First, there is heterogeneity of patients’ characteristics, including a multiplicity of diagnoses and variability in their definitions, extreme age ranges, gender ratios, the presence of prodromal or existing neurodegenerative diseases such as AD, variable cognitive reserve capacities among subjects and biological variability such as differences in known genetic risk factors for AD (for example, APOE-ɛ4) and/or recovery from acquired brain injury. Second, there is heterogeneity of emotional measures, each usually restricted to one global construct such as ‘depression’. The psychological measures are usually brief screeners, with few items.

Third, there is heterogeneity of cognitive measures. These range from brief, often insensitive global estimates of cognitive functions such as the Mini Mental State Examination, to a variety of word list, story and associative verbal memory tests, a variety of measures of visual memory and visuospatial skills, speed of processing information and executive functions. Only one study utilised reaction-time tasks and one included an estimate of premorbid level of functioning (or possible cognitive reserve). It is rare for practice effects to be addressed; for example, by using parallel forms of tests or utilizing reliable change indexes based upon the psychometric properties of the instrument (error ranges). There is also complete absence of performance validity test measures, which are required to ensure cognitive data are valid.

Finally, there has been heterogeneity of experimental procedures: cognitive and biomarker valuations are conducted at different times during and post ECT, ranging from minutes to months. Control groups, including sham ECT or epileptic subjects, are poorly selected or absent.

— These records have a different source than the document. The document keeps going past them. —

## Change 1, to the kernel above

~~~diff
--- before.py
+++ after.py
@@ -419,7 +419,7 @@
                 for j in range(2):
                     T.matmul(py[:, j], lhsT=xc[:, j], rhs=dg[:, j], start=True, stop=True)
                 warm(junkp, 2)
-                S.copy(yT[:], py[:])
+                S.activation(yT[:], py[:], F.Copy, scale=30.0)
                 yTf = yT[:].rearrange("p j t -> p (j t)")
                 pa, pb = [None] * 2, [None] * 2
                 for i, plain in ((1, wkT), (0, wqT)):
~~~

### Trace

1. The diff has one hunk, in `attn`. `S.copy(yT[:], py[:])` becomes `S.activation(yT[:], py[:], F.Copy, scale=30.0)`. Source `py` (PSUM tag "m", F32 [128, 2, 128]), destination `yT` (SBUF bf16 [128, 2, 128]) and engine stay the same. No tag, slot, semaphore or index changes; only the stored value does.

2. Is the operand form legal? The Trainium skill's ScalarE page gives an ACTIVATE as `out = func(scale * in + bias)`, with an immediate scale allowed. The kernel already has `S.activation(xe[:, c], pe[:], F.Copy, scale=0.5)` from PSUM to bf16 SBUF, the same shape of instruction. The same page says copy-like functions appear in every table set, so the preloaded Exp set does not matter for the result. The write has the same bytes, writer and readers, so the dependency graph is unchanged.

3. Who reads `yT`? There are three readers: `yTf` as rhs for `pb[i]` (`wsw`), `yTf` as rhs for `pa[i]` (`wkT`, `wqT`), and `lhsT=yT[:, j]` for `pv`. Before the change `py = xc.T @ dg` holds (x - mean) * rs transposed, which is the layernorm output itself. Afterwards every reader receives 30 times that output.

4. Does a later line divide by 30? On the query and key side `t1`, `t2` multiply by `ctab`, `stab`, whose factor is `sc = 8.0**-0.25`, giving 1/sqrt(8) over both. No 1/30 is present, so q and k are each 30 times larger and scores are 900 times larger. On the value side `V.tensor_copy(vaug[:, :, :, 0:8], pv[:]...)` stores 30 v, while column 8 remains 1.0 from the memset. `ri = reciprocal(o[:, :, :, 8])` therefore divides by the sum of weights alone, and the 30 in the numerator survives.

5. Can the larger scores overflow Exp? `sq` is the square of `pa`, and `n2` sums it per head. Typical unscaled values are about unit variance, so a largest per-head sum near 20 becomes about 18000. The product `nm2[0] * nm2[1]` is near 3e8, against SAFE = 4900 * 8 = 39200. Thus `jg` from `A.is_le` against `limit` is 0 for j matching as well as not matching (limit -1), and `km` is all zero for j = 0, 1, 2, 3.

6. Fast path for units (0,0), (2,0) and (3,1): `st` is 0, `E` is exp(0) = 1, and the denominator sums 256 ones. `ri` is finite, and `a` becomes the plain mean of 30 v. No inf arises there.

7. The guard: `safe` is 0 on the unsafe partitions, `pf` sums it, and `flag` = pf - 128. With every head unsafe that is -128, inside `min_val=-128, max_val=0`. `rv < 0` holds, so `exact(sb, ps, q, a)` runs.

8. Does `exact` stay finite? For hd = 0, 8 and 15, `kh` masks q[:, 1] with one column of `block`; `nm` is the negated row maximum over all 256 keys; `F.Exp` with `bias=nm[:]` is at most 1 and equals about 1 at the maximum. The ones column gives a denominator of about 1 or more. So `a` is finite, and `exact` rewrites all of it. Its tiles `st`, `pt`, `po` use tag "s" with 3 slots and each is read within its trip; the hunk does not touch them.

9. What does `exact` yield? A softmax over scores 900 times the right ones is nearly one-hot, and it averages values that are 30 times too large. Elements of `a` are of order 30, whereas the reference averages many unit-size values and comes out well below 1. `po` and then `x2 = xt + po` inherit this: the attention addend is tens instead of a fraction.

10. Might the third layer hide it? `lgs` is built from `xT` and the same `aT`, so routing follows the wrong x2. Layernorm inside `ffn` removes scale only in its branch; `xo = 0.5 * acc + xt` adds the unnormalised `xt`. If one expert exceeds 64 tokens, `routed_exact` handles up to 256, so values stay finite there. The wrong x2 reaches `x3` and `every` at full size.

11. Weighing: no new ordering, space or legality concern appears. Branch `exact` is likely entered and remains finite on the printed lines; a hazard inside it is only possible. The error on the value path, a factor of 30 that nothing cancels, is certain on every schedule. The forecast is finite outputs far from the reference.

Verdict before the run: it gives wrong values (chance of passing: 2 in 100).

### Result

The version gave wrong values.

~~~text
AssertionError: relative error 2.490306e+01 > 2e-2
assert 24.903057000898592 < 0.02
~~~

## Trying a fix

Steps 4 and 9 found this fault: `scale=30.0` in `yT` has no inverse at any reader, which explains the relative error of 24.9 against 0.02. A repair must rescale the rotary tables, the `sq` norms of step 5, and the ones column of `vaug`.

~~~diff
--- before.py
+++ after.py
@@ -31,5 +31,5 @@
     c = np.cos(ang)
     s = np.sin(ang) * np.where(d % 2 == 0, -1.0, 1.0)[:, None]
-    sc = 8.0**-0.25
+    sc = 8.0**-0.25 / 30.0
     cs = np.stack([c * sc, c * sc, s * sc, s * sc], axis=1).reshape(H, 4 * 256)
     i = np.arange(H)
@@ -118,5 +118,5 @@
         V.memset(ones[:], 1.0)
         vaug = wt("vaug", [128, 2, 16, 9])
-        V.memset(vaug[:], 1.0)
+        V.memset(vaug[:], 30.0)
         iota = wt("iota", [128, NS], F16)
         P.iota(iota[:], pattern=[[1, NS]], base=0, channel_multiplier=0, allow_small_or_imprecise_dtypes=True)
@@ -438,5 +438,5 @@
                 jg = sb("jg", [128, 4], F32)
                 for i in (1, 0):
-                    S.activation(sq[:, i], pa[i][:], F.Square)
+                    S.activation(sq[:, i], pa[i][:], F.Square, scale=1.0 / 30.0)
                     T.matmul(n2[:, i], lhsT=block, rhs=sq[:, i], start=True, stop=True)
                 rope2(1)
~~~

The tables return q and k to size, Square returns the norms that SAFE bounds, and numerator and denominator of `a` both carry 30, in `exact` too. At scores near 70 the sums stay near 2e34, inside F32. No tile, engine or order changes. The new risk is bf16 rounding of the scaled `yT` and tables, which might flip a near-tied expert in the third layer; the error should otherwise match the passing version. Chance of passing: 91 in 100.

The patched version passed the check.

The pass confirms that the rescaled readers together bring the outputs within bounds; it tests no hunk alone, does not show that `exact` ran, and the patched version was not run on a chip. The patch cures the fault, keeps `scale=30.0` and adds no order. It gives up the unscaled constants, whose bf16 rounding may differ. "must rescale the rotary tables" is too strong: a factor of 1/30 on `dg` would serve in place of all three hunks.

The practical difficulty of ECT research stems from the conundrum posed by clinical urgency. ECT is only used, and is only acceptably used, in intractable and severe cases of mental suffering. Research to date has typically targeted experimental control over clinical application—for example, dropping atypical cases to ensure ‘outliers’ are not contaminating any effect. Case studies where an experimental n=1, are more practical and may yield additional useful information. This approach is also better suited to research a highly specific question (for example, is CSF Aβ level changed following ECT?) with a specific patient (specified age and a measured diagnosis with construct validity) utilising relevant cognitive outcome measures (using theoretical terms compatible with the psychometric measures).

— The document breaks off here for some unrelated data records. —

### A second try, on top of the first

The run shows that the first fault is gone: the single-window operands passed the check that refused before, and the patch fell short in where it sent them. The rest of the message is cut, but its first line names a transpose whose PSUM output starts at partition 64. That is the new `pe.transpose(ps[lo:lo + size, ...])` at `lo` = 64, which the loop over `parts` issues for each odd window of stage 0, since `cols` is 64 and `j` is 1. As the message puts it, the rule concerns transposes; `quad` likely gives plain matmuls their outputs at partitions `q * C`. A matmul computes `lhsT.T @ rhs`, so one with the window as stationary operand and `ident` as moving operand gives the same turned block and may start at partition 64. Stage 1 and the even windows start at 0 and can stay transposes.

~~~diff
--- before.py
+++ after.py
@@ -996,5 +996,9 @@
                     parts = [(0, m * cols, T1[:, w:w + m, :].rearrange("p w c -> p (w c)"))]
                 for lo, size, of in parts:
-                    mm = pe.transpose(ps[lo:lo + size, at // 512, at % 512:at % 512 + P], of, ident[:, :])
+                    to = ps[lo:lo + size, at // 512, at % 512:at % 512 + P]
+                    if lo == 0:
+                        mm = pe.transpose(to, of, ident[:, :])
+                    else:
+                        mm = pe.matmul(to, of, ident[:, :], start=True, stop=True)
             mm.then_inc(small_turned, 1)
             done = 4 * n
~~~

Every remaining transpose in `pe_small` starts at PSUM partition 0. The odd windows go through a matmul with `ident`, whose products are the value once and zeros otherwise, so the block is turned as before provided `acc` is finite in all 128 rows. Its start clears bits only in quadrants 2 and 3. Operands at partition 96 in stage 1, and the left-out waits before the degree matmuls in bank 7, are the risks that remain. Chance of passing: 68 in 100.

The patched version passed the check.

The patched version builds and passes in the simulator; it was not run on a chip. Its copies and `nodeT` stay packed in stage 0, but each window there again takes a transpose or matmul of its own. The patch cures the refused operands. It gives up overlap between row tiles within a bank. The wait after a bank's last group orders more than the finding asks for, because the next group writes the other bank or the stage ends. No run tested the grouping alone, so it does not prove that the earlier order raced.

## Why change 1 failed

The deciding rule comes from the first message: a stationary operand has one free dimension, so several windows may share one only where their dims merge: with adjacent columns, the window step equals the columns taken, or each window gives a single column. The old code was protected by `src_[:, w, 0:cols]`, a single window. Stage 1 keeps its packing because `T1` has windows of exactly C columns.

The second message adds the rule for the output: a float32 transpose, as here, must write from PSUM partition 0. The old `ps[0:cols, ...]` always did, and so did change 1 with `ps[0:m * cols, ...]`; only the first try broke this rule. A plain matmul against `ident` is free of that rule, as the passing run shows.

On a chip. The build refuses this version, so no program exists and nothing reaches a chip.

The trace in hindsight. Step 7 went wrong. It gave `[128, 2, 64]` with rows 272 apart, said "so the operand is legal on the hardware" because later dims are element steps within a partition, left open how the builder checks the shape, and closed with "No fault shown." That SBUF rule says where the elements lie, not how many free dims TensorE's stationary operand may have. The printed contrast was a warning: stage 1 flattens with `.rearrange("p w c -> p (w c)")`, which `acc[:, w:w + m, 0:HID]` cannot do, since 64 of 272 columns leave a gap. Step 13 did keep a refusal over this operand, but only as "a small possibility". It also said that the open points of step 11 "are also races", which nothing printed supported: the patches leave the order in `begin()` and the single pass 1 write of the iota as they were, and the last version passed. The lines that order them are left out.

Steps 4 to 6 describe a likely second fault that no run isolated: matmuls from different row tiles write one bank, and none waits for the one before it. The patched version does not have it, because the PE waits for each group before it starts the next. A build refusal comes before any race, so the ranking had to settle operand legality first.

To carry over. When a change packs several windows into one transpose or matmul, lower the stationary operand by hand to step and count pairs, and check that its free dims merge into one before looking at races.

Standardisation of measures of cognitive functions and biomarkers relevant to known changes in an older person (over 65 years), within a comprehensive, single-case repeated measures design, would yield a sound basis for evaluating the cognitive changes, positive, negative or none, between studies and research groups. This would also allow the incorporation of data from individual clinicians.

An agreed standardised evaluation protocol of older patients subjected to ECT would be a useful precursor to investigating the benefit or cost of induced seizure activity on cognition. Clinically, this may then serve to better identify patients suitable or unsuitable for the procedure.

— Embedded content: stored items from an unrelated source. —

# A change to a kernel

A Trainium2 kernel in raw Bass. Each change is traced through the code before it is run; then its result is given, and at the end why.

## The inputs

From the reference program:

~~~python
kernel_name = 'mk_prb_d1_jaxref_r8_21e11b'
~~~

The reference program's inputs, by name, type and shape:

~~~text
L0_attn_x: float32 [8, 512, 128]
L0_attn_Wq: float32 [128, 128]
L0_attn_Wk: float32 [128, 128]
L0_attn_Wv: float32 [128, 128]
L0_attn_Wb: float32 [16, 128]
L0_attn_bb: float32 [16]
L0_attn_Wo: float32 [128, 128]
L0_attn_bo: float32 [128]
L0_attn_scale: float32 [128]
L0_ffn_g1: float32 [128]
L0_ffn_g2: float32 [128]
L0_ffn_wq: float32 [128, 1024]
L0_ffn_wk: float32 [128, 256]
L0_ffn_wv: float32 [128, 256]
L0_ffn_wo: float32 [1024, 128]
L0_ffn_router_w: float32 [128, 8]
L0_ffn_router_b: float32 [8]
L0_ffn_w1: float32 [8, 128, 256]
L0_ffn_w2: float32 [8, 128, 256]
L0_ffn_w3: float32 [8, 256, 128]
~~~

Finally, although such methodological variability between studies suggests that caution should be employed when interpreting the results, the difficulties associated with conducting such research must not be overlooked. Having said that, there is a long-lasting need for properly designed clinical studies with well-defined samples to elaborate on both cognitive and biological markers potentially associated with ECT. Such a study can address cost/benefit problems while providing information on duration, intensity and dose-dependent effects/side effects of ECT as a therapeutic intervention.